TRY IT: Copy each line of the following data that contains "crow".
[EXTRACTED RECORDS — start]
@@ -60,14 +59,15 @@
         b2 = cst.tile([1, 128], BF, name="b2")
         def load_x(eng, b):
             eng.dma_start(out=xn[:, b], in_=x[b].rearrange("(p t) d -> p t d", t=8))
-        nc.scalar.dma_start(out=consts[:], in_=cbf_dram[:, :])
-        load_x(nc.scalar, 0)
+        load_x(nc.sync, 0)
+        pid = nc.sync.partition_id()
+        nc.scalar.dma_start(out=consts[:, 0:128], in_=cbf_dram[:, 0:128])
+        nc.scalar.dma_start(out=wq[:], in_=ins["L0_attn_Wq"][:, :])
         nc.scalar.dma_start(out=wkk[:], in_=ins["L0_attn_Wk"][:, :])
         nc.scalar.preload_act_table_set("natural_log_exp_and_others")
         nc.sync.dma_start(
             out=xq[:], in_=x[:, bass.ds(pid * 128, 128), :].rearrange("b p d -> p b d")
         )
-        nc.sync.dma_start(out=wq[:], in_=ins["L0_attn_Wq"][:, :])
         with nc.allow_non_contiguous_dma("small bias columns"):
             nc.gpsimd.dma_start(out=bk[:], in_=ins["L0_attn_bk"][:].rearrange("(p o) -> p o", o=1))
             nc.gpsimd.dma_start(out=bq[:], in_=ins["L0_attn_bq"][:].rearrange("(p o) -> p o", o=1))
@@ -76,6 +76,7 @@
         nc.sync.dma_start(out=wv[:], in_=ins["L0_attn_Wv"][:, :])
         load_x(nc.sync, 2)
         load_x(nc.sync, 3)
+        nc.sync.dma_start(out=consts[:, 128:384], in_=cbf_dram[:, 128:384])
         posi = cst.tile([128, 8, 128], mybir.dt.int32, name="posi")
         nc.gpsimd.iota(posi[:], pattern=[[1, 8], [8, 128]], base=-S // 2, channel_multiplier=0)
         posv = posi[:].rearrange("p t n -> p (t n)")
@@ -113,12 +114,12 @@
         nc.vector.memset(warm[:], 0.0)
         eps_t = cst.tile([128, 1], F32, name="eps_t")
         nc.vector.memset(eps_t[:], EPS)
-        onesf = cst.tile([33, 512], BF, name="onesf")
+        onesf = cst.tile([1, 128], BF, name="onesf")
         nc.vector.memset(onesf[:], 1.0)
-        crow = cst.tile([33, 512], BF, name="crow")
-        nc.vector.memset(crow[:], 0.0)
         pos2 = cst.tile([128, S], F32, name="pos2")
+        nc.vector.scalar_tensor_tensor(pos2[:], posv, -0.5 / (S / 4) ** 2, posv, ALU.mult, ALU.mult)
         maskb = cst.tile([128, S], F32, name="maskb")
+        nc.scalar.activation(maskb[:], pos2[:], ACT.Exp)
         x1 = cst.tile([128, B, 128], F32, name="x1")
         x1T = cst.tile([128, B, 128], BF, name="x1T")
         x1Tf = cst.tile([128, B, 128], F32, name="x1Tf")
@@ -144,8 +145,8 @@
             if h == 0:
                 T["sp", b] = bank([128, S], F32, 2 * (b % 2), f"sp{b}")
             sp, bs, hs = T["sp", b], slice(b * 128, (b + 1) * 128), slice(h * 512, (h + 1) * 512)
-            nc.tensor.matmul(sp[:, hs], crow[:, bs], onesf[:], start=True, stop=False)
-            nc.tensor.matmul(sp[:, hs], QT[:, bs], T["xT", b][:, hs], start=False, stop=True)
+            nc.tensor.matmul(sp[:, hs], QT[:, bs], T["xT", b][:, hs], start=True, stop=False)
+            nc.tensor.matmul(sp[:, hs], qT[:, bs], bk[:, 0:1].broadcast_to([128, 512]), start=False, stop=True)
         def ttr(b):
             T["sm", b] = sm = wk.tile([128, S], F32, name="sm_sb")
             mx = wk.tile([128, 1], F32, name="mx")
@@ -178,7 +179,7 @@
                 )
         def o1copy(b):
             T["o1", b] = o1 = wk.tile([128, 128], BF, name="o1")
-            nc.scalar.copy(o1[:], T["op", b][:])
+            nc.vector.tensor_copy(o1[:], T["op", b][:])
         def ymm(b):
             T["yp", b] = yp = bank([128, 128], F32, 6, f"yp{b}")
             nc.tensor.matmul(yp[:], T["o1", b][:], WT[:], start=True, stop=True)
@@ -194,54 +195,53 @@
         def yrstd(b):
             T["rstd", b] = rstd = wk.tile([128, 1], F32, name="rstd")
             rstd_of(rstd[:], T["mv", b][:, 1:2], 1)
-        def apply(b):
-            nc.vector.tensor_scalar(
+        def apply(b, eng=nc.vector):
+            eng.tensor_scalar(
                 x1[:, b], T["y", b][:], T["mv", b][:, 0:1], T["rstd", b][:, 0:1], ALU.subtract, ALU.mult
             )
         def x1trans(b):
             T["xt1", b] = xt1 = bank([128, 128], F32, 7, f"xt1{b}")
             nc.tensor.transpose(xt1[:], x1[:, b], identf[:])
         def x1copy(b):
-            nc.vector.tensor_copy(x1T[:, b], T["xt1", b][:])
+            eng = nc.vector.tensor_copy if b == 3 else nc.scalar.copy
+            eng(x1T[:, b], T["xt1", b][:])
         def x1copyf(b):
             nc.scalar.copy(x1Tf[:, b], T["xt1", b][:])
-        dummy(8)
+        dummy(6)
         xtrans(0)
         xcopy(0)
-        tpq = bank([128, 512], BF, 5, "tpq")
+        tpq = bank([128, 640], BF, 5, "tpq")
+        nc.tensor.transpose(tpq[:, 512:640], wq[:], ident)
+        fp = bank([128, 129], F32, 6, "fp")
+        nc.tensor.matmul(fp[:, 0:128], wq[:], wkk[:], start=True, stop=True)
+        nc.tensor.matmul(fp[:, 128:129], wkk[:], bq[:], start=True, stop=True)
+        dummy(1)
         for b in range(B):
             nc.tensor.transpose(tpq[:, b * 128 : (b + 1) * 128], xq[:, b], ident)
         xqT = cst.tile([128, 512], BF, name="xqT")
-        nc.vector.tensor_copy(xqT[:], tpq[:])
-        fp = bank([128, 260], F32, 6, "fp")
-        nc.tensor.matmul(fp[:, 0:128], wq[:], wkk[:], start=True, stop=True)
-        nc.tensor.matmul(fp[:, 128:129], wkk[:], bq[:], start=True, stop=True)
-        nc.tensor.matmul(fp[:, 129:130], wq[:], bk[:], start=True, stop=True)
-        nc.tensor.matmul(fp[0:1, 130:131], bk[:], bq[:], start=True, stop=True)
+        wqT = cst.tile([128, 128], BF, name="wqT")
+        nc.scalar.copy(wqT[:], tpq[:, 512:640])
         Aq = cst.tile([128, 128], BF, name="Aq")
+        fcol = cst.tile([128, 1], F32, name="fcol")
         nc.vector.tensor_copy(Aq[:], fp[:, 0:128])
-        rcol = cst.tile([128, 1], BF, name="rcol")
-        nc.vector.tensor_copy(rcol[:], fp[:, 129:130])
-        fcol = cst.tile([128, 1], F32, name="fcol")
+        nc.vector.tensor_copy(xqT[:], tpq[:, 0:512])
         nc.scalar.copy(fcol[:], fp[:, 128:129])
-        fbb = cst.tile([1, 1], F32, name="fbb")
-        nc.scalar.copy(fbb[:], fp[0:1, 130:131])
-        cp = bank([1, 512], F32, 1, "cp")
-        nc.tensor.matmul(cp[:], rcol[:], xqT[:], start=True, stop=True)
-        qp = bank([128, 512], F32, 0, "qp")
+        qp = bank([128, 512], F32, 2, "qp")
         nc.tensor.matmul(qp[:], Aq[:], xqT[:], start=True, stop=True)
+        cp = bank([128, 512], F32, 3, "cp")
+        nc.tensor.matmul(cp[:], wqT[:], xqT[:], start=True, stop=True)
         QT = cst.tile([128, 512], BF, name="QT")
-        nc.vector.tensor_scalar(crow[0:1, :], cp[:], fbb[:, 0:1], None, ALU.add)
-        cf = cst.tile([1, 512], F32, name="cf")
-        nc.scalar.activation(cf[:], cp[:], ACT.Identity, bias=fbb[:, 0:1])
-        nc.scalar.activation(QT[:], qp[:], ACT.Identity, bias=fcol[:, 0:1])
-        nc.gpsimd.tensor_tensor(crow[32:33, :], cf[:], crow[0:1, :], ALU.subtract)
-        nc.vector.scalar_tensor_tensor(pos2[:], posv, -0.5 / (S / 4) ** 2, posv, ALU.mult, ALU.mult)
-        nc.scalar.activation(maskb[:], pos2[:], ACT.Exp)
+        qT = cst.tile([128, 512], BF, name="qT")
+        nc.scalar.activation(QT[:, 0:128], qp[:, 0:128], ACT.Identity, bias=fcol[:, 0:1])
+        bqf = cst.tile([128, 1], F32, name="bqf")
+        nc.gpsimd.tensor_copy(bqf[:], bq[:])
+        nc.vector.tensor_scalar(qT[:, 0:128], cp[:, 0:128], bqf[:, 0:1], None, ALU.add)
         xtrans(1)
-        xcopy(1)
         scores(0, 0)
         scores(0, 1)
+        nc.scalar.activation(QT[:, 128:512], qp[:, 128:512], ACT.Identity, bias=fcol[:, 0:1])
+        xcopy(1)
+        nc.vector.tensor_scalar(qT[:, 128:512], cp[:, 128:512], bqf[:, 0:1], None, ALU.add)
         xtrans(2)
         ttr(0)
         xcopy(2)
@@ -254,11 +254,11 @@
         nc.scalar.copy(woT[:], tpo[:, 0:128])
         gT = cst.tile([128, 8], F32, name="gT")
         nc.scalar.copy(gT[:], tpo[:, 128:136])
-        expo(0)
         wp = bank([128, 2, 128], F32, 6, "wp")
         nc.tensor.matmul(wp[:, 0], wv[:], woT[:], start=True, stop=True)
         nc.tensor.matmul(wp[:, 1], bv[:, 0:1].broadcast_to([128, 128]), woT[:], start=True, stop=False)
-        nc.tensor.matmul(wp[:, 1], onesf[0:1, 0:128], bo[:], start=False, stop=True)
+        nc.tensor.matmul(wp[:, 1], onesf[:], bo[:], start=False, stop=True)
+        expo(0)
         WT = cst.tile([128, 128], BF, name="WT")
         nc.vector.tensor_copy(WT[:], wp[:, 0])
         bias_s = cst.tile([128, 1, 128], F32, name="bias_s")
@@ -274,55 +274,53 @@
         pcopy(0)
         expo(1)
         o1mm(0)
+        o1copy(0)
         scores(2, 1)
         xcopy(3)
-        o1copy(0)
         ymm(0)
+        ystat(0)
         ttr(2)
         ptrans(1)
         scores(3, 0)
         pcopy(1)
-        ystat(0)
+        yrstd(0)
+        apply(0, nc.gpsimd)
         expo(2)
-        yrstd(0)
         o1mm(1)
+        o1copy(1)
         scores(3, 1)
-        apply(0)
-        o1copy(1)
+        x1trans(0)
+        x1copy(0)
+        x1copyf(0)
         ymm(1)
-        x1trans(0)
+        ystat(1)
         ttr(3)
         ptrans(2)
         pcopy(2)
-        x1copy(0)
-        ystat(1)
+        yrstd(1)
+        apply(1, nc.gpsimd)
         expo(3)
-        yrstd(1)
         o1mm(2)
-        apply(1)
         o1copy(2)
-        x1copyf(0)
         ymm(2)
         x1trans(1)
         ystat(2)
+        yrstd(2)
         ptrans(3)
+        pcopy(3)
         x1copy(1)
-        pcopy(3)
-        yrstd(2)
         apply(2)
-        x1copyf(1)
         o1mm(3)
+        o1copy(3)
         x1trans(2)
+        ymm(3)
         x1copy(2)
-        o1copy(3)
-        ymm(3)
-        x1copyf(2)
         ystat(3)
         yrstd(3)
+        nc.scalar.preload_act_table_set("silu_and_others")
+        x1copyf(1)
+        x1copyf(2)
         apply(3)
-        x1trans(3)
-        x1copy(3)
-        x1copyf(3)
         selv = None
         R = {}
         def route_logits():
[EXTRACTED RECORDS — finish]
EXERCISE SOLUTION:
-        crow = cst.tile([33, 512], BF, name="crow")
-        nc.vector.memset(crow[:], 0.0)
-            nc.tensor.matmul(sp[:, hs], crow[:, bs], onesf[:], start=True, stop=False)
-        nc.vector.tensor_scalar(crow[0:1, :], cp[:], fbb[:, 0:1], None, ALU.add)
-        nc.gpsimd.tensor_tensor(crow[32:33, :], cf[:], crow[0:1, :], ALU.subtract)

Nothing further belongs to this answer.